Show every line in the records below that contains the word "range".

::: INPUT FOR THIS TASK :::

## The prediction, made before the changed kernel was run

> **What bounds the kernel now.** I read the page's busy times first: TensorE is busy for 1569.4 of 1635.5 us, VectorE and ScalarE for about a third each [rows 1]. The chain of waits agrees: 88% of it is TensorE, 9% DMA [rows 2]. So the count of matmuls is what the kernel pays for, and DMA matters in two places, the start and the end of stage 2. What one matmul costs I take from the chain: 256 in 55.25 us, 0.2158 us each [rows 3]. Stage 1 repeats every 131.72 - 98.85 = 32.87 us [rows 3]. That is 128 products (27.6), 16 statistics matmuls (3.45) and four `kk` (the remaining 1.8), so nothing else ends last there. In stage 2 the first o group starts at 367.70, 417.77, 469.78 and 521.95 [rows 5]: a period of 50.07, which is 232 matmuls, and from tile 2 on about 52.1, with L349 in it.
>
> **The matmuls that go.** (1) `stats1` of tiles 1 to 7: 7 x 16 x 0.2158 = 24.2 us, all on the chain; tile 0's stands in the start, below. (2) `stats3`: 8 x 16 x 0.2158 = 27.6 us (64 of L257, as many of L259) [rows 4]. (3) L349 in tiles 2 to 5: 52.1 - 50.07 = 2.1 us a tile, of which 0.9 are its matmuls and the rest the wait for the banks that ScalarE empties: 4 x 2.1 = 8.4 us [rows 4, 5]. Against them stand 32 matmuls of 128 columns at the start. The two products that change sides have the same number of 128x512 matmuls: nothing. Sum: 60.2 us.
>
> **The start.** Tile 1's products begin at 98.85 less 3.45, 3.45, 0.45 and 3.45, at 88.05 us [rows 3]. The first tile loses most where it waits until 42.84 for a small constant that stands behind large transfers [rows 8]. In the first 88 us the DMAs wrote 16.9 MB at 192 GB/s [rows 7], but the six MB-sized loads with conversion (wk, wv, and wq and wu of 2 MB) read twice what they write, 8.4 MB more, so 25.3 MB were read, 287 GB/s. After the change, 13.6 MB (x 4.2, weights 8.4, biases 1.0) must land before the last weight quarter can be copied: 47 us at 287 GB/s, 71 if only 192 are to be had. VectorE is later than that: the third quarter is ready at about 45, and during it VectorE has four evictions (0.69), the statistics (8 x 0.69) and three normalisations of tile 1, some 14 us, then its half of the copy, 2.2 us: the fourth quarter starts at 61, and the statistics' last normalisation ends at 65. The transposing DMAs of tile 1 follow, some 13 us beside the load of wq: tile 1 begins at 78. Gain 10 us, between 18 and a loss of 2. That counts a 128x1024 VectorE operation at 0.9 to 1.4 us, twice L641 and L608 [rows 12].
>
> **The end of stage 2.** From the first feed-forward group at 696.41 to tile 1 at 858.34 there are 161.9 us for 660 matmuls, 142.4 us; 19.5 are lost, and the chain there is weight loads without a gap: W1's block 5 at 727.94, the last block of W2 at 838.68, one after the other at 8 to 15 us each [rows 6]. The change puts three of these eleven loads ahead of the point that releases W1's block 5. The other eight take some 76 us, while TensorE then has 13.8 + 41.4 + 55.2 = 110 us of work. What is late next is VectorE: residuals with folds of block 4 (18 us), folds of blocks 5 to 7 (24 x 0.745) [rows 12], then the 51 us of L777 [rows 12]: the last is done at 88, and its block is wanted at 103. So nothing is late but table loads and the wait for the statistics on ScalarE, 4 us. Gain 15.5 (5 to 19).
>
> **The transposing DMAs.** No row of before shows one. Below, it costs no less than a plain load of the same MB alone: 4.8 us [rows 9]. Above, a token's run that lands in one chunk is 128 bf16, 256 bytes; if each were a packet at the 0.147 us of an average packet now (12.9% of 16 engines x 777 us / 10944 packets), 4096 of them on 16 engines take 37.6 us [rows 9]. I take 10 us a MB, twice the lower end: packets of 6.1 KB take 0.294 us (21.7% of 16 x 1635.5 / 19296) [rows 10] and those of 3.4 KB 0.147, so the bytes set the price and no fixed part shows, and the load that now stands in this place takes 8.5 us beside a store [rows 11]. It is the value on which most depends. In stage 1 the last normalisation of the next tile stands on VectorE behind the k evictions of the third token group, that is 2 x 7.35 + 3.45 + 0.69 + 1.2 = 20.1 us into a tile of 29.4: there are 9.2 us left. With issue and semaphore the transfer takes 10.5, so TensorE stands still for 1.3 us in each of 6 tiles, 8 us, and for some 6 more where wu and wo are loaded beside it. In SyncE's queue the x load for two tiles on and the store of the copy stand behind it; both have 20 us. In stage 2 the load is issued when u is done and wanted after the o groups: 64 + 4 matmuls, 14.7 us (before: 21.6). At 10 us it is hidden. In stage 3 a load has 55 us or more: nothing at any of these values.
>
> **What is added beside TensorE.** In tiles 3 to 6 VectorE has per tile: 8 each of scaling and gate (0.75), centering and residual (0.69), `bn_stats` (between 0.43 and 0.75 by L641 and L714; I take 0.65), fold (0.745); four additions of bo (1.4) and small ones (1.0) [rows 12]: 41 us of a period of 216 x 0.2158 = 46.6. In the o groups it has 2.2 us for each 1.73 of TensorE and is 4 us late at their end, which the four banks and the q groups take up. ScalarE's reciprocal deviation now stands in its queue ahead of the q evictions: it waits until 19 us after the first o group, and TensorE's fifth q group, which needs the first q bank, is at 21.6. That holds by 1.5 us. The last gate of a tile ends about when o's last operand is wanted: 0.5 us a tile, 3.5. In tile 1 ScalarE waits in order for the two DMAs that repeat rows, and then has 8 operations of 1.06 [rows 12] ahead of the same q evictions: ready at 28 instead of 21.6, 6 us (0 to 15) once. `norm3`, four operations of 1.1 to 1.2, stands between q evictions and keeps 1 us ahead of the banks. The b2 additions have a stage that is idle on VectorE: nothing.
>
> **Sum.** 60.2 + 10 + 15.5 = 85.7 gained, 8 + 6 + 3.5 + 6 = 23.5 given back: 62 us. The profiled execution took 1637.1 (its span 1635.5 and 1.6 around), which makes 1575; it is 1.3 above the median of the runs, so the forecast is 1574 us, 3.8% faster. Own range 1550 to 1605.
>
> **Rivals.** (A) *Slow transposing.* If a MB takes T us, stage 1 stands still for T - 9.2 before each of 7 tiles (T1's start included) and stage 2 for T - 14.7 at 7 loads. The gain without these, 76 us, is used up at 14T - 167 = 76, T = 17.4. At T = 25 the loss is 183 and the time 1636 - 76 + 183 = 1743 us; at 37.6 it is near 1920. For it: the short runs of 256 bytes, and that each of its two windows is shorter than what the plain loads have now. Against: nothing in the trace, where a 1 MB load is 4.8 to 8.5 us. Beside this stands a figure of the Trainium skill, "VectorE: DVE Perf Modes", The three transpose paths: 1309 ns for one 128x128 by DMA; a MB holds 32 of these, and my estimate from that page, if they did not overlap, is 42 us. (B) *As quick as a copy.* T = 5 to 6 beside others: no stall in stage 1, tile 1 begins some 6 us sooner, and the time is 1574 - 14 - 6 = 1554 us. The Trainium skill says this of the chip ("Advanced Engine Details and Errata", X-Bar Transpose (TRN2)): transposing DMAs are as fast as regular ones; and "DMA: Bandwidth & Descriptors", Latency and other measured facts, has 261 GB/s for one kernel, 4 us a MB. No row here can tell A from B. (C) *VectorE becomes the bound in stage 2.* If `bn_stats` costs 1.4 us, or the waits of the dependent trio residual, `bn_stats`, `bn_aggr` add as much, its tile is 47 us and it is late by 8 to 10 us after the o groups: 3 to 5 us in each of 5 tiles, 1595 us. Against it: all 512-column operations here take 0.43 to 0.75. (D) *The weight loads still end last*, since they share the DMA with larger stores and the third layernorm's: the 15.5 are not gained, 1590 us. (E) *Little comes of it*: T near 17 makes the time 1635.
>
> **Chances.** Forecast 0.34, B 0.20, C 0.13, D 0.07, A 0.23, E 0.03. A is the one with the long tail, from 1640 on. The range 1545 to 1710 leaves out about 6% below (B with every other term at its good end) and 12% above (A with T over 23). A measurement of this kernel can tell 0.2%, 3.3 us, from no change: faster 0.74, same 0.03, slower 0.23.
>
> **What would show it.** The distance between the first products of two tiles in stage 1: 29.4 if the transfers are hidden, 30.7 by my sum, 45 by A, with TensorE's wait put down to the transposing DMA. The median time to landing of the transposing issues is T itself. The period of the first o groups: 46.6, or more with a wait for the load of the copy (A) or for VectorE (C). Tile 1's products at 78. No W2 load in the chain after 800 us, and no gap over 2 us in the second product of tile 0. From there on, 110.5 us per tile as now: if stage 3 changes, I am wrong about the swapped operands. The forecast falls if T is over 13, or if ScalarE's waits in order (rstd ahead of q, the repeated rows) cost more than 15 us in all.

:::

*ANSWER SECTION*:
> **Sum.** 60.2 + 10 + 15.5 = 85.7 gained, 8 + 6 + 3.5 + 6 = 23.5 given back: 62 us. The profiled execution took 1637.1 (its span 1635.5 and 1.6 around), which makes 1575; it is 1.3 above the median of the runs, so the forecast is 1574 us, 3.8% faster. Own range 1550 to 1605.
> **Chances.** Forecast 0.34, B 0.20, C 0.13, D 0.07, A 0.23, E 0.03. A is the one with the long tail, from 1640 on. The range 1545 to 1710 leaves out about 6% below (B with every other term at its good end) and 12% above (A with T over 23). A measurement of this kernel can tell 0.2%, 3.3 us, from no change: faster 0.74, same 0.03, slower 0.23.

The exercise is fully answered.